Dr Daniel Dunkelmann

Dr Daniel Dunkelmann is Nevile Research Fellow at Magdalene.

As a synthetic biologist, Daniel focuses on equipping biological systems with chemical tools to unlock the power of cells as factories with highly tuned molecular machines, which precisely assemble artificial materials.

In his PhD with Prof. Jason Chin at the MRC Laboratory of Molecular Biology, he has discovered and engineered molecular machines and developed methodologies, which enable the facile incorporation of multiple artificial building blocks into proteins. As a Junior Research Fellow at Magdalene College, he will focus on fundamentally changing the nature of the building blocks that the cellular protein production machinery can assemble. 

Daniel studied interdisciplinary sciences at the Federal Institute of Technology (ETH) in Zurich, where he graduated with a Bsc and Msc degree. As an Erasmus fellow he conducted research for his bachelor thesis in organic chemistry with Prof. Alan Spivey at Imperial College London. He then moved to Boston as a visiting researcher at the Massachusetts Institute of Technology (MIT), developing a peptide ligation method with Prof.
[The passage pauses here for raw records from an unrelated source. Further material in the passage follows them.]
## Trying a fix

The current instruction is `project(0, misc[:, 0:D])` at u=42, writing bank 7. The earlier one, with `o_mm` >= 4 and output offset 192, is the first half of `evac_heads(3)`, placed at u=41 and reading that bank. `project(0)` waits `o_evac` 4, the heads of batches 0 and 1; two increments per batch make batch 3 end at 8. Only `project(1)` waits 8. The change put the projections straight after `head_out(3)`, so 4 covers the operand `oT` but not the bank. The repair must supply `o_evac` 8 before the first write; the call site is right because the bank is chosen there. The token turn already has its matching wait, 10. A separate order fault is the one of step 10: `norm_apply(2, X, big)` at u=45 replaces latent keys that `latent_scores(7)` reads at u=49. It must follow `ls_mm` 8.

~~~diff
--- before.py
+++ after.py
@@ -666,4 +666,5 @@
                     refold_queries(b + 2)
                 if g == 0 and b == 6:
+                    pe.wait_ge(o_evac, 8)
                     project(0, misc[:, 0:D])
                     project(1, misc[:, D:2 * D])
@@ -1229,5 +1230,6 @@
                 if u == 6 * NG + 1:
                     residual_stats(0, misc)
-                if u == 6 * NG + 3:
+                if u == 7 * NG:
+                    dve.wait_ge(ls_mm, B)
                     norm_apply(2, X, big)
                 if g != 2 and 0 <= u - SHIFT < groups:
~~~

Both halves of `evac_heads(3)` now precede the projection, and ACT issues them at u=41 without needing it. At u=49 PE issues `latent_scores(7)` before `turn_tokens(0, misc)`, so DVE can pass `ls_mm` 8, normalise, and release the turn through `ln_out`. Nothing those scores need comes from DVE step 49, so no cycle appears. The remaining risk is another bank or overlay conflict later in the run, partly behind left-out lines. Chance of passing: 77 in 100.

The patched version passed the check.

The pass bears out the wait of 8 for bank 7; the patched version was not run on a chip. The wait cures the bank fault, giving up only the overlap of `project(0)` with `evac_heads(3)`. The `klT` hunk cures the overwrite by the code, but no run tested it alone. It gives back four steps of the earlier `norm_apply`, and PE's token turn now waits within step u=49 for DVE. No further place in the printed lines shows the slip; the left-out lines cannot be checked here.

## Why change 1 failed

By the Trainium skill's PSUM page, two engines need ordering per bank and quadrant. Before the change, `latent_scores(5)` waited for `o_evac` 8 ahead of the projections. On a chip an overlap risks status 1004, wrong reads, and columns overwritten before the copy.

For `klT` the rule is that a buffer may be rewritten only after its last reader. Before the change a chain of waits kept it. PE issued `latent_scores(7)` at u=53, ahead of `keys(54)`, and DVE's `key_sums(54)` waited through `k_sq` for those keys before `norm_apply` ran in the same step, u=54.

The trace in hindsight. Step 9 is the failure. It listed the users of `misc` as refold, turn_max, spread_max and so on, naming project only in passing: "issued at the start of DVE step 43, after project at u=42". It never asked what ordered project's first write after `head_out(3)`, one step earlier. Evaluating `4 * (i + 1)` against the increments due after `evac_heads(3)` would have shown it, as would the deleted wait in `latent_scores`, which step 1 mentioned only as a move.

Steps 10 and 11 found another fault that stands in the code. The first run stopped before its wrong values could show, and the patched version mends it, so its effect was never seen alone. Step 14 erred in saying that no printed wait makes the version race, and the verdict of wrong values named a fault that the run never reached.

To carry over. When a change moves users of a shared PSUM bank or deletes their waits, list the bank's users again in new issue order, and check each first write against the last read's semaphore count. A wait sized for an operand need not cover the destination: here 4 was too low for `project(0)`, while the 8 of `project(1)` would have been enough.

Bradley Pentelute. He got introduced to the field of genetic code expansion during his master thesis in the laboratory of Prof. Don Hilvert at ETH. Before starting his PhD in synthetic biology he joined the laboratory of Prof. Hiroaki Suga at the University of Tokyo as an ETH worldwide fellow.

Research Interests

Synthetic Biology, Chemical Biology, Genetic Code Expansion, Molecular Biology, Biochemistry, Genome Engineering.

Qualifications

PhD in Biological Sciences, MRC Laboratory of Molecular Biology, University of Cambridge, UK.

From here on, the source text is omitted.